Work instruction: Among the entries that follow, the required portion opens with the line containing "## The program it belongs to" and closes with the line containing "span | 53 GB/s |". Give that portion again exactly, and nothing else.
───── Supplied data
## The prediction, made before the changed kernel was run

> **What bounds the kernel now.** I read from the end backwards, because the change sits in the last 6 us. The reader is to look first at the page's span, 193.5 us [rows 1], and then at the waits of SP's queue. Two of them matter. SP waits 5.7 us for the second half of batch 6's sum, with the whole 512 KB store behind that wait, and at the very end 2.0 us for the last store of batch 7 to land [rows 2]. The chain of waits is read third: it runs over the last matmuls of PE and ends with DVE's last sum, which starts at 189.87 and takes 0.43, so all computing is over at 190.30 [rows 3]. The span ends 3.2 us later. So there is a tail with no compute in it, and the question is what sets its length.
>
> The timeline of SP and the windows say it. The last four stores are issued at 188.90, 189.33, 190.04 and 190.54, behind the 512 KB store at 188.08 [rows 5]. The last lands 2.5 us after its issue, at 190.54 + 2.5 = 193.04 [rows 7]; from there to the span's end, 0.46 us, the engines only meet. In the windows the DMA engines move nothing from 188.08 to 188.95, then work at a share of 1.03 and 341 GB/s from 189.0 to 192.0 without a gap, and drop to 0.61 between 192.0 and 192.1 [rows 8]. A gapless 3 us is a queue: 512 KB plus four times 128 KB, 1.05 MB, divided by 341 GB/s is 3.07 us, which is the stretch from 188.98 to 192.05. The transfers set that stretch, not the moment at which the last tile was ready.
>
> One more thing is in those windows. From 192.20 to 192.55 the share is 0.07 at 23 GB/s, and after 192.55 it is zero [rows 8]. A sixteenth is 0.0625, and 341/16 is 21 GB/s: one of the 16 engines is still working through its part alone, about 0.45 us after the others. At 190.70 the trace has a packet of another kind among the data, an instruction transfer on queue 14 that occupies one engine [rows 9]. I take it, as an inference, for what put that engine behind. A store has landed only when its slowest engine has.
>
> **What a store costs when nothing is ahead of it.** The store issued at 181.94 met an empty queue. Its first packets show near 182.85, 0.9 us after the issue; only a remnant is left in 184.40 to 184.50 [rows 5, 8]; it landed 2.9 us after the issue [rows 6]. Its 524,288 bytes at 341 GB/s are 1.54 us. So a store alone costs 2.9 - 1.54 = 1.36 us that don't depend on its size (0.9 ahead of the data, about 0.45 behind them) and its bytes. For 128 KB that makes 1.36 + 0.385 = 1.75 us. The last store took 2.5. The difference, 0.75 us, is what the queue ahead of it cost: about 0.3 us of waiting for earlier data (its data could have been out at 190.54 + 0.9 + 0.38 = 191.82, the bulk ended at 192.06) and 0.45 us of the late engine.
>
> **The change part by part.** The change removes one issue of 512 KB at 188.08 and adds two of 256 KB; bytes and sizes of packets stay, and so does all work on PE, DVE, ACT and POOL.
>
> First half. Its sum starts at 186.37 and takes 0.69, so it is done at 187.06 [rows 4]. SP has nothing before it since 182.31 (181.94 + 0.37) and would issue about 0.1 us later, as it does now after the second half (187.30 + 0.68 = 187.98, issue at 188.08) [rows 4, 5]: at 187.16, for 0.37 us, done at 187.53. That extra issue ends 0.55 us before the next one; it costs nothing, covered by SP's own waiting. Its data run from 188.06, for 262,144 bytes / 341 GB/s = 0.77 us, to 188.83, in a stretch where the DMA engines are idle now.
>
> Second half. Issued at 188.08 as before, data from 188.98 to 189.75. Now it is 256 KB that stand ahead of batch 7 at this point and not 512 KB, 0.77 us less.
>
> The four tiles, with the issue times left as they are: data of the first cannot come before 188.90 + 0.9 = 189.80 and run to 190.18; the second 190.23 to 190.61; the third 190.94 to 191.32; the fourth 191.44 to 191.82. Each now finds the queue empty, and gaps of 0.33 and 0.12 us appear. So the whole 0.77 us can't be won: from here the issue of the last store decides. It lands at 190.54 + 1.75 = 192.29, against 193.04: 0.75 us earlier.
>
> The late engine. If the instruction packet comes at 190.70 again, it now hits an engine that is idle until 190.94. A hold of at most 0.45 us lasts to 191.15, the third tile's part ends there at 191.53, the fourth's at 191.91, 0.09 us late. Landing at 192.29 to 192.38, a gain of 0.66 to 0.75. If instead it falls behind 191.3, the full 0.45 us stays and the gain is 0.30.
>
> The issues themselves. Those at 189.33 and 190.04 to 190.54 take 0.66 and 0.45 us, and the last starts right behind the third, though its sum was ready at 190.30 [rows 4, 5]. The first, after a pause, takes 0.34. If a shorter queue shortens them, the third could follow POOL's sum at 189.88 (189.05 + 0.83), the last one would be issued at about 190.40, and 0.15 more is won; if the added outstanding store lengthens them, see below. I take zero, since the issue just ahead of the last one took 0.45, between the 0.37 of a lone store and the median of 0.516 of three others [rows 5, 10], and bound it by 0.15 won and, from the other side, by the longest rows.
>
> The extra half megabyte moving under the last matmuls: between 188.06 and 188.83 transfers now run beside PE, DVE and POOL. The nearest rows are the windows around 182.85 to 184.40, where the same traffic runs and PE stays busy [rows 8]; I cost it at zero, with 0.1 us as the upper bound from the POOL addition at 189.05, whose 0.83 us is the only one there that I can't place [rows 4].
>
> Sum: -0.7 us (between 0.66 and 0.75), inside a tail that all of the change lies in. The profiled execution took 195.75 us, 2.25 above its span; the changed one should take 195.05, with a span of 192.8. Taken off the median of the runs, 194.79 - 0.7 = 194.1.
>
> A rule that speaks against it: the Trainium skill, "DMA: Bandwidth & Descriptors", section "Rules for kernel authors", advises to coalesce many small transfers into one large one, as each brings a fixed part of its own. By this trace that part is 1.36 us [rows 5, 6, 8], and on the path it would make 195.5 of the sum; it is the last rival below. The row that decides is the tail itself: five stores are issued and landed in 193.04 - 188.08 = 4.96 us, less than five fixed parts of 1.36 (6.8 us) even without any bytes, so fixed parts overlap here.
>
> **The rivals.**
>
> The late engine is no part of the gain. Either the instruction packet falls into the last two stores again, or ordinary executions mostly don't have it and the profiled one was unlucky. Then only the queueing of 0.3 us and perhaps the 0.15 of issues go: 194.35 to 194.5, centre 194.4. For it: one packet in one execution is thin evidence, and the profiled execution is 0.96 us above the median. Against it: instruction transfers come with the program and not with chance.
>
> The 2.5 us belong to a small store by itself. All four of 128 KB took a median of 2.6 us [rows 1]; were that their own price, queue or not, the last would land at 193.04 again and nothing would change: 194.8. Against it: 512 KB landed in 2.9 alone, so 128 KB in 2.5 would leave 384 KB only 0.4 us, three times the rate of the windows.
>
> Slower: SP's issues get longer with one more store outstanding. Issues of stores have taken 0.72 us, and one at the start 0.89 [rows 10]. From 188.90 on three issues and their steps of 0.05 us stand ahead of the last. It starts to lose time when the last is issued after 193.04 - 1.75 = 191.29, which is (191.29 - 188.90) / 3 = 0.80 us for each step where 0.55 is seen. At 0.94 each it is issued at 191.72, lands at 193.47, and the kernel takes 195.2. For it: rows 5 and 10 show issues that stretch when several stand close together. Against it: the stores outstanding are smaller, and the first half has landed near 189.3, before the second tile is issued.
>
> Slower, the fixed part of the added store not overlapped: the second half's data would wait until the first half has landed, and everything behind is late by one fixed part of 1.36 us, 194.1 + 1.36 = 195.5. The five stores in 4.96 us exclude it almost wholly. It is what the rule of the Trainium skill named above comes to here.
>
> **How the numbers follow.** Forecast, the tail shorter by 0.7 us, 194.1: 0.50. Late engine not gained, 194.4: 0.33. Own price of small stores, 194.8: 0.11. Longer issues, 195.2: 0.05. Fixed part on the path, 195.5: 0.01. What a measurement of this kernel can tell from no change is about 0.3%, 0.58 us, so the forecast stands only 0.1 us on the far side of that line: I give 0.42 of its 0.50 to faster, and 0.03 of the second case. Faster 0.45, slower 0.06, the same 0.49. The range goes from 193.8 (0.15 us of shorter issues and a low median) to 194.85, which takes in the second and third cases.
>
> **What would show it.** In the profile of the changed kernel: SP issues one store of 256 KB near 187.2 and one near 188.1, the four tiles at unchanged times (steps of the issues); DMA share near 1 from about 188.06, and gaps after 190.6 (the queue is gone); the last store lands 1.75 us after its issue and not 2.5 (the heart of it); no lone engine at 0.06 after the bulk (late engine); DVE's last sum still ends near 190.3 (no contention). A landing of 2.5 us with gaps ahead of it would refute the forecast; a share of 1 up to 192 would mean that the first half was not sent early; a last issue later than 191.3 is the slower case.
──────────
───── Supplied data
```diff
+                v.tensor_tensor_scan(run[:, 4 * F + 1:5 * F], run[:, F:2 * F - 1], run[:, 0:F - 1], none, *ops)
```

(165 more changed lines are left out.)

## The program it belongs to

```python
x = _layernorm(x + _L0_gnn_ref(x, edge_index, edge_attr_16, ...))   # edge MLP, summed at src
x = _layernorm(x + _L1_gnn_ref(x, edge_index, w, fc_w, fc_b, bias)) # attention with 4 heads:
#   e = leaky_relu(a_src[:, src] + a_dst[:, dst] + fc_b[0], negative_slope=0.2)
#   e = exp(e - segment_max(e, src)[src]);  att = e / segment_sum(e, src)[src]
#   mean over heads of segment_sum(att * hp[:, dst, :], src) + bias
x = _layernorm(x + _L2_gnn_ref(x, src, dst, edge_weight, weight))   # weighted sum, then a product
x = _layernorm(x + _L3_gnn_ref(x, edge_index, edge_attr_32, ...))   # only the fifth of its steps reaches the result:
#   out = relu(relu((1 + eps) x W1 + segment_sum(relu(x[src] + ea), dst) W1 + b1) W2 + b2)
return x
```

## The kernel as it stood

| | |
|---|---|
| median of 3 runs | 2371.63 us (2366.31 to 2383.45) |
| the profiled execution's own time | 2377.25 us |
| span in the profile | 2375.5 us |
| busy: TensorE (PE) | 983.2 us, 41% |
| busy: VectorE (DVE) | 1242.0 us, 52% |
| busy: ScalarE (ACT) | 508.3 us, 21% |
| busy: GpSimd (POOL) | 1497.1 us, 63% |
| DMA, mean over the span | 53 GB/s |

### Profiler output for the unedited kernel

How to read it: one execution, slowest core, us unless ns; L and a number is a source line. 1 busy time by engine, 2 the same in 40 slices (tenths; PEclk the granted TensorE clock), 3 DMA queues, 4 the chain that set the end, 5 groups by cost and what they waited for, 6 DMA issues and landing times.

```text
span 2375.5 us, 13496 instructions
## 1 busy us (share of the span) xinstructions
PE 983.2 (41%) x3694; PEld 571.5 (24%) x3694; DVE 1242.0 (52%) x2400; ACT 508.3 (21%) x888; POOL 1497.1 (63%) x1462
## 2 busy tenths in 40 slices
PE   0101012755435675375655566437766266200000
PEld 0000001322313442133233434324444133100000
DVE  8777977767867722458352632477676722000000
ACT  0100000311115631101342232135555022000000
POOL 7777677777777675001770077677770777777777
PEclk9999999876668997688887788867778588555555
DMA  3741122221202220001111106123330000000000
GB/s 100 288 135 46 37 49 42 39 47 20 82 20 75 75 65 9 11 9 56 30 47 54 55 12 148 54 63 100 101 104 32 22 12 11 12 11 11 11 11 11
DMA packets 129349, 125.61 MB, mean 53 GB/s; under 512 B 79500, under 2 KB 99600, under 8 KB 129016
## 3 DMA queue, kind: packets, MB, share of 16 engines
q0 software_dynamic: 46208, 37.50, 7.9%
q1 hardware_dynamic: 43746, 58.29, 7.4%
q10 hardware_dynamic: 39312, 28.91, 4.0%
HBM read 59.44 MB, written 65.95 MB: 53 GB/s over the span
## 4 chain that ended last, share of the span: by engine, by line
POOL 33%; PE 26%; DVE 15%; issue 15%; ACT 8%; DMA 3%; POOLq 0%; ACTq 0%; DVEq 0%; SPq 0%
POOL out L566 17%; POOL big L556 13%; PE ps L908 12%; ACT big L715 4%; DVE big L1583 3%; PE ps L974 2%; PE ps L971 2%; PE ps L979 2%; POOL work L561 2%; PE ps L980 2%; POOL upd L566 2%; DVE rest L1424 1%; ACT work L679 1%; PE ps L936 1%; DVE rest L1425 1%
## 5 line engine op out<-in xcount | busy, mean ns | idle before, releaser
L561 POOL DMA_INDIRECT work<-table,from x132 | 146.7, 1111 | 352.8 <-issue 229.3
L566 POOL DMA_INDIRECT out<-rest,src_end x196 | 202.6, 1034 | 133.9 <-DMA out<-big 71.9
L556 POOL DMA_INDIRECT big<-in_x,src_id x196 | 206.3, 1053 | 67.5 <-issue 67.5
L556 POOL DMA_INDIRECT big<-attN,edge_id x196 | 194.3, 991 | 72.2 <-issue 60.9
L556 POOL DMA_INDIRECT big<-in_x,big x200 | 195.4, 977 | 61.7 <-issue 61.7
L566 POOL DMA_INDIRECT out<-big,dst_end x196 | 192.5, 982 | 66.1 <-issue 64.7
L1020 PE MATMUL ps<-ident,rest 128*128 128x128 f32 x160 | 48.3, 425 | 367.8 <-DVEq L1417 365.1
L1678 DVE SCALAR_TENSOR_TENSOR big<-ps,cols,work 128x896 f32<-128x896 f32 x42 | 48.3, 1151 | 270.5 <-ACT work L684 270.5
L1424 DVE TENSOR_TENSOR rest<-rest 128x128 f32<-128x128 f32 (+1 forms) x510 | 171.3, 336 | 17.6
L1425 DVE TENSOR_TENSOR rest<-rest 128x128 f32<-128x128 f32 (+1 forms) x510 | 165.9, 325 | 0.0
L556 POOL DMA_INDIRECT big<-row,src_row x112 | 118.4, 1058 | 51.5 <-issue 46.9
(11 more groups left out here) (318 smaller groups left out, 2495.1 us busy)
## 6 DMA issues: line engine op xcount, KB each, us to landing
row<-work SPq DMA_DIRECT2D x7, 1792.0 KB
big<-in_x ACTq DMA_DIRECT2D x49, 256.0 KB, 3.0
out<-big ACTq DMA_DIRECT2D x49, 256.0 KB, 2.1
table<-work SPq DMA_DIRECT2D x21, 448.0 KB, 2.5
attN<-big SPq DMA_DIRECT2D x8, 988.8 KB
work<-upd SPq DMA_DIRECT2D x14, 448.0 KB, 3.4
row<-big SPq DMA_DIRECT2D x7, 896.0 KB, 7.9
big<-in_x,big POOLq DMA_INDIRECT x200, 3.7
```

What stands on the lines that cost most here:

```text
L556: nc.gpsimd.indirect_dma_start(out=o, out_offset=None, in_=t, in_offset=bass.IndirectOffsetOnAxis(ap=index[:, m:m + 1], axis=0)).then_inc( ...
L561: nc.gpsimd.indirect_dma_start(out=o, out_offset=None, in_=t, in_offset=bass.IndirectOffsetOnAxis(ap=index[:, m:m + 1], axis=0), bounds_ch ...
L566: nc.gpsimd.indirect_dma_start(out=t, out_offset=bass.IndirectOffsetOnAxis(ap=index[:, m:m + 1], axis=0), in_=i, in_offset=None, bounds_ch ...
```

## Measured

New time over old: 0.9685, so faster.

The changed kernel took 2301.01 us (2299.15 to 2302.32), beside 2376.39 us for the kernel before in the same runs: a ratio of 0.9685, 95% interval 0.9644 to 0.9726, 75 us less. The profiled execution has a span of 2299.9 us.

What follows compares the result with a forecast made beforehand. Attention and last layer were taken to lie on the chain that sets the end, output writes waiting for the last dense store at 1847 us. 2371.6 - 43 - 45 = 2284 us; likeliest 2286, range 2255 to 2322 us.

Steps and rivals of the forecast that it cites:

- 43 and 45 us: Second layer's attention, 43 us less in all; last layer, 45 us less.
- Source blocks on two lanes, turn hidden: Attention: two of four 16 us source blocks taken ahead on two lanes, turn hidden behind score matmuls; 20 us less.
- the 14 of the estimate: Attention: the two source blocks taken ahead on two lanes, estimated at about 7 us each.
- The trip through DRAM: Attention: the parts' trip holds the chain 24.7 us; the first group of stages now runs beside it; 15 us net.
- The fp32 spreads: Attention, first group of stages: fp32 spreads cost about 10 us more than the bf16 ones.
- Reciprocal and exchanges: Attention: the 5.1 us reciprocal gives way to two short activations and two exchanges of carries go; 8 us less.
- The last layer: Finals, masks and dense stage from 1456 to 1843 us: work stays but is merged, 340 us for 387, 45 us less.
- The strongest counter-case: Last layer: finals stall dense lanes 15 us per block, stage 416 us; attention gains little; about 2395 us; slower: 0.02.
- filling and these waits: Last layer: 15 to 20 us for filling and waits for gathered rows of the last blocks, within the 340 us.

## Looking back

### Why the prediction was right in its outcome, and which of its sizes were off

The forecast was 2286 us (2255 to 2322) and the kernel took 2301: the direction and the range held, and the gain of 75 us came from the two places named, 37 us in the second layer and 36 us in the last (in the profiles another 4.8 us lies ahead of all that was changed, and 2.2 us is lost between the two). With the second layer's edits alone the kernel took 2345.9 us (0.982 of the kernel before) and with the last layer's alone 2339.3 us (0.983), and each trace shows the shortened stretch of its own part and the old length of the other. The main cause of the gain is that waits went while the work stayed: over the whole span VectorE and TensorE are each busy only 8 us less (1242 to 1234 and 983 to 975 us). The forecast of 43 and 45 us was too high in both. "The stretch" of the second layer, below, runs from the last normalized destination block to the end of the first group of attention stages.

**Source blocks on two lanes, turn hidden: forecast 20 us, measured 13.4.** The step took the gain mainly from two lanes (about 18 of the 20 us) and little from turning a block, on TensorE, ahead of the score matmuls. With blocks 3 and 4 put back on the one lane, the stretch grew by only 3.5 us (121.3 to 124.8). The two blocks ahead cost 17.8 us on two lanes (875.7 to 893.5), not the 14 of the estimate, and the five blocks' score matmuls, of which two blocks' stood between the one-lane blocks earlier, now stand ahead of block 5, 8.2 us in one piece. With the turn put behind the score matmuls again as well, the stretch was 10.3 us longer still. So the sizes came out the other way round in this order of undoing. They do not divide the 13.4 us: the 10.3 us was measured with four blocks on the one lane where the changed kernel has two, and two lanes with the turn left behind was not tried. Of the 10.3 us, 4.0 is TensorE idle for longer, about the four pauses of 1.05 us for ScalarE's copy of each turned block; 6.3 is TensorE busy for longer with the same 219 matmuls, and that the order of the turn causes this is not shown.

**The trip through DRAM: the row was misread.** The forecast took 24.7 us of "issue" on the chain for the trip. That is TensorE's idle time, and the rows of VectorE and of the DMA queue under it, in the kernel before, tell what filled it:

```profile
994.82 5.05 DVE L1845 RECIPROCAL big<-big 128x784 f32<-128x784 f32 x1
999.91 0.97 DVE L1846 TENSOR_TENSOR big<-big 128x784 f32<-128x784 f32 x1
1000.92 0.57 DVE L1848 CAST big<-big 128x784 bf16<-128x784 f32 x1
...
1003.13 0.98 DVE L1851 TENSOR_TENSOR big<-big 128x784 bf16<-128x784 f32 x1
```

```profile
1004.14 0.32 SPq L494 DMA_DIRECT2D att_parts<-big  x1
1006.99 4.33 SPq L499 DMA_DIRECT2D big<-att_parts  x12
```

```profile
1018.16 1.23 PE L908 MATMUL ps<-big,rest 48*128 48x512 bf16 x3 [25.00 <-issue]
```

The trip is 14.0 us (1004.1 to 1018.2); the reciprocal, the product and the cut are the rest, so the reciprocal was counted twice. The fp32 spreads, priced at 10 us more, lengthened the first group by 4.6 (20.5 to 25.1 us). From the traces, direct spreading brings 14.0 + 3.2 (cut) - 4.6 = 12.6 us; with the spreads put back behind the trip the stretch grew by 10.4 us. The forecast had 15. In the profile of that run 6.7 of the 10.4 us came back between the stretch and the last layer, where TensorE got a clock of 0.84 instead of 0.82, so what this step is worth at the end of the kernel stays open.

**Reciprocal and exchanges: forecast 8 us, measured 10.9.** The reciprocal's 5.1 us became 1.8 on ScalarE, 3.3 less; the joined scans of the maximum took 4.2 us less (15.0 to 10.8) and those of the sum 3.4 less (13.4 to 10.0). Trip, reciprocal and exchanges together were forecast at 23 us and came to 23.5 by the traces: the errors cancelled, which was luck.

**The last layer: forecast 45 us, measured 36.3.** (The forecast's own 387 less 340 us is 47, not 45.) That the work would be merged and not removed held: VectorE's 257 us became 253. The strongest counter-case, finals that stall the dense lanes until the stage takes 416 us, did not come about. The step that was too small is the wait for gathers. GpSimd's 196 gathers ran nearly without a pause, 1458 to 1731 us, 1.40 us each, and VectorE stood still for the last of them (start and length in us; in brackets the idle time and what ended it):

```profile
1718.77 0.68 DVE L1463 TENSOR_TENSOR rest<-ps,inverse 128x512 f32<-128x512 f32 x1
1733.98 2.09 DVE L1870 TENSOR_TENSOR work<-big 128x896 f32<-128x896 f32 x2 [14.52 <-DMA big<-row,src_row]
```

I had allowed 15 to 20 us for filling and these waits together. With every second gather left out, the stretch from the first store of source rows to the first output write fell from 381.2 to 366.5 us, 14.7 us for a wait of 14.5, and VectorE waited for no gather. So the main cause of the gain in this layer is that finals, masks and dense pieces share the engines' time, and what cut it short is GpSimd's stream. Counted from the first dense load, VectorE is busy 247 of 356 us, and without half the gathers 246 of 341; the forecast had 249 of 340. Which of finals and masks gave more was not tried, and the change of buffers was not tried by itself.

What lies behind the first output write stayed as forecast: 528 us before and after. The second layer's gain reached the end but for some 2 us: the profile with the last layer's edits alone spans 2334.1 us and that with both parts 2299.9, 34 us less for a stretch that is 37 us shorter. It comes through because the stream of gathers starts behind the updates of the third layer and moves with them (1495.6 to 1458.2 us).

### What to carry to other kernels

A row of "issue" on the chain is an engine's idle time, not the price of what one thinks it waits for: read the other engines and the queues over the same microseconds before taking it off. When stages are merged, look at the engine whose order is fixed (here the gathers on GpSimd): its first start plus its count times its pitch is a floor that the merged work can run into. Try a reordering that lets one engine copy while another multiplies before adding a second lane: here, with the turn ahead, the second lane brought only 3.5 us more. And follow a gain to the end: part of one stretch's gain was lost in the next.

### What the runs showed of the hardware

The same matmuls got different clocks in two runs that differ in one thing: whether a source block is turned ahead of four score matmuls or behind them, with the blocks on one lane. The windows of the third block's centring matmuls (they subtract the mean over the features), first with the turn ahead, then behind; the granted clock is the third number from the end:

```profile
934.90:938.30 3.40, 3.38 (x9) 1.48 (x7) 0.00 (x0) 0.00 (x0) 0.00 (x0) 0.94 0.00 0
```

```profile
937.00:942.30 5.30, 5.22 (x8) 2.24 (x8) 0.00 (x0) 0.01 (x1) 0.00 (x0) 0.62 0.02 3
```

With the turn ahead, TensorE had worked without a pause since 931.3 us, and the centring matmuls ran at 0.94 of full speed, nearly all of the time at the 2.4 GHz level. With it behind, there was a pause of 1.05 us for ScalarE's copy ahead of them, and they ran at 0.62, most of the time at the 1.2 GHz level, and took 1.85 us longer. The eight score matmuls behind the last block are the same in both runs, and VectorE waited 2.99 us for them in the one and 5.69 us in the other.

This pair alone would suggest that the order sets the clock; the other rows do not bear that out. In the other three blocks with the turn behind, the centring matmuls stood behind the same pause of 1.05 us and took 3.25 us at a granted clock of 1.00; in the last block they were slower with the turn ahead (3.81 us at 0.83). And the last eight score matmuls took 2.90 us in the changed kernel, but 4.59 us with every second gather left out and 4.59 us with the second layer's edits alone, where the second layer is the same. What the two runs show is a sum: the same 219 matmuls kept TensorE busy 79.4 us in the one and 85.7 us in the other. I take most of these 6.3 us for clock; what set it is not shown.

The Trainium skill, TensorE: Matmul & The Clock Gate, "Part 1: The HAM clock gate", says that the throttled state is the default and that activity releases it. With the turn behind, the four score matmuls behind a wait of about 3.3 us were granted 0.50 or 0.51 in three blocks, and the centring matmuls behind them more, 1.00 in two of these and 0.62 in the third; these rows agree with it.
──────────
Answer area:
## The program it belongs to

```python
x = _layernorm(x + _L0_gnn_ref(x, edge_index, edge_attr_16, ...))   # edge MLP, summed at src
x = _layernorm(x + _L1_gnn_ref(x, edge_index, w, fc_w, fc_b, bias)) # attention with 4 heads:
#   e = leaky_relu(a_src[:, src] + a_dst[:, dst] + fc_b[0], negative_slope=0.2)
#   e = exp(e - segment_max(e, src)[src]);  att = e / segment_sum(e, src)[src]
#   mean over heads of segment_sum(att * hp[:, dst, :], src) + bias
x = _layernorm(x + _L2_gnn_ref(x, src, dst, edge_weight, weight))   # weighted sum, then a product
x = _layernorm(x + _L3_gnn_ref(x, edge_index, edge_attr_32, ...))   # only the fifth of its steps reaches the result:
#   out = relu(relu((1 + eps) x W1 + segment_sum(relu(x[src] + ea), dst) W1 + b1) W2 + b2)
return x
```

## The kernel as it stood

| | |
|---|---|
| median of 3 runs | 2371.63 us (2366.31 to 2383.45) |
| the profiled execution's own time | 2377.25 us |
| span in the profile | 2375.5 us |
| busy: TensorE (PE) | 983.2 us, 41% |
| busy: VectorE (DVE) | 1242.0 us, 52% |
| busy: ScalarE (ACT) | 508.3 us, 21% |
| busy: GpSimd (POOL) | 1497.1 us, 63% |
| DMA, mean over the span | 53 GB/s |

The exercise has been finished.